You’ll have to raise the light as the seedlings start to grow and stretch towards it. The only thing you need to do is make sure they are watered, and raise the grow lights as the plant grows up and reaches for it. Having a timer makes it very “hands-off” and simple.

Old School Watering

Moisture

The seeds need to be kept moist. In fact, as soon as you lightly cover the seeds with potting mix or perlite, they need to be watered well. Don’t use a hose or watering can that would really splash the water on them hard. With seeds that small, there is a strong chance you’ll washing them away, or rinsing their covering off. Not good. I like to use a misting bottle.

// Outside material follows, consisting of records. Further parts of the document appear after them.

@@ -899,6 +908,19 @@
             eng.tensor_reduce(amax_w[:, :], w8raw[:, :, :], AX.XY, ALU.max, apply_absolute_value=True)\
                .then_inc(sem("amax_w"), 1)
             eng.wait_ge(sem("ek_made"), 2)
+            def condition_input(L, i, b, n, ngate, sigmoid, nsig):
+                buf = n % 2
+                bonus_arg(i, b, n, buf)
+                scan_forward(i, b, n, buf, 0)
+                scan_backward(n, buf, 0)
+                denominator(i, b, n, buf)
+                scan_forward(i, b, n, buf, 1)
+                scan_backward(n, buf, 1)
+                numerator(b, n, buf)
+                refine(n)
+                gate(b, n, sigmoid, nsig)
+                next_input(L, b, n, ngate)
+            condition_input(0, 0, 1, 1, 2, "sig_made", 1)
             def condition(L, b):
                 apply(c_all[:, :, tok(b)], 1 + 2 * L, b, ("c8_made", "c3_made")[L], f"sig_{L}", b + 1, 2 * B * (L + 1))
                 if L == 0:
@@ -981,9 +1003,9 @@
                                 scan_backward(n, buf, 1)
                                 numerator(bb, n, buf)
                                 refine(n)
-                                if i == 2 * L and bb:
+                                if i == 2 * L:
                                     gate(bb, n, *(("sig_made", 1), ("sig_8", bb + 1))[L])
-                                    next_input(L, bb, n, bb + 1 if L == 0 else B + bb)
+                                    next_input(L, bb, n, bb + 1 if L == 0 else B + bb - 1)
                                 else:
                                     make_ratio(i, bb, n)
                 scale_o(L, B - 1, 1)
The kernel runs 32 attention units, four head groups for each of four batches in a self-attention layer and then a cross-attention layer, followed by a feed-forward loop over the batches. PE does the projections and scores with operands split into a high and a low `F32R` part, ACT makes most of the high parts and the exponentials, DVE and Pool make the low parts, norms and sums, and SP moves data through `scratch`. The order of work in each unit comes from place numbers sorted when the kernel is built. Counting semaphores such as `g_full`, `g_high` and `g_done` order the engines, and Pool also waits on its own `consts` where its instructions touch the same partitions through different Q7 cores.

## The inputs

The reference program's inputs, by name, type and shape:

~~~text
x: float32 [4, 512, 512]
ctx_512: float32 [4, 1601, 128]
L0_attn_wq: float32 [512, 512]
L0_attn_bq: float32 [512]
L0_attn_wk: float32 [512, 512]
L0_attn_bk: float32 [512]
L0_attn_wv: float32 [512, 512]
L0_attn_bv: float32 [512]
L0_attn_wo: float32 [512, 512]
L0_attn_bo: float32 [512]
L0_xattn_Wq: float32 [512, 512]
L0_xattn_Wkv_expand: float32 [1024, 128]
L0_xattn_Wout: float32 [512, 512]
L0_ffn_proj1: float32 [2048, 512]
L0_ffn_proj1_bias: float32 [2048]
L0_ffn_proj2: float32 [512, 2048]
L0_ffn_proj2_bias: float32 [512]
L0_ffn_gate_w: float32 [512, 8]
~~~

I just spritz the water over the seed trays with water from a misting bottle. The first “misting” should water the mix in the seed tray completely through. You might have to spray a little more often since you’ll be applying only small amounts of water within the mist, but you won’t be disturbing the seed in the tray. It is busy trying to germinate and doesn’t need the extra stress of too much water.

If you have a watering can or hose sprayer that is very, very gentle, you might get away with using that. But it needs to be a gentle amount of water over the seed trays. Don’t wash away the seeds before they can start the germination process.

Starting My Seeds

Many times, I water from “underneath”. In other words, the tray I’m planting in has holes in the bottom and I have that tray (the seed tray) sitting in a larger tray or tub that has a little water in it.

The holes in the seed tray allow water to weep up into the potting mix and keep the potting material moist. I’m careful that I don’t just leave the seed tray sitting in water all the time. The bottom tray (water tray) doesn’t need to be full, just have a ½ inch of water in it. That should be plenty to ‘wick’ the water up into the seed tray.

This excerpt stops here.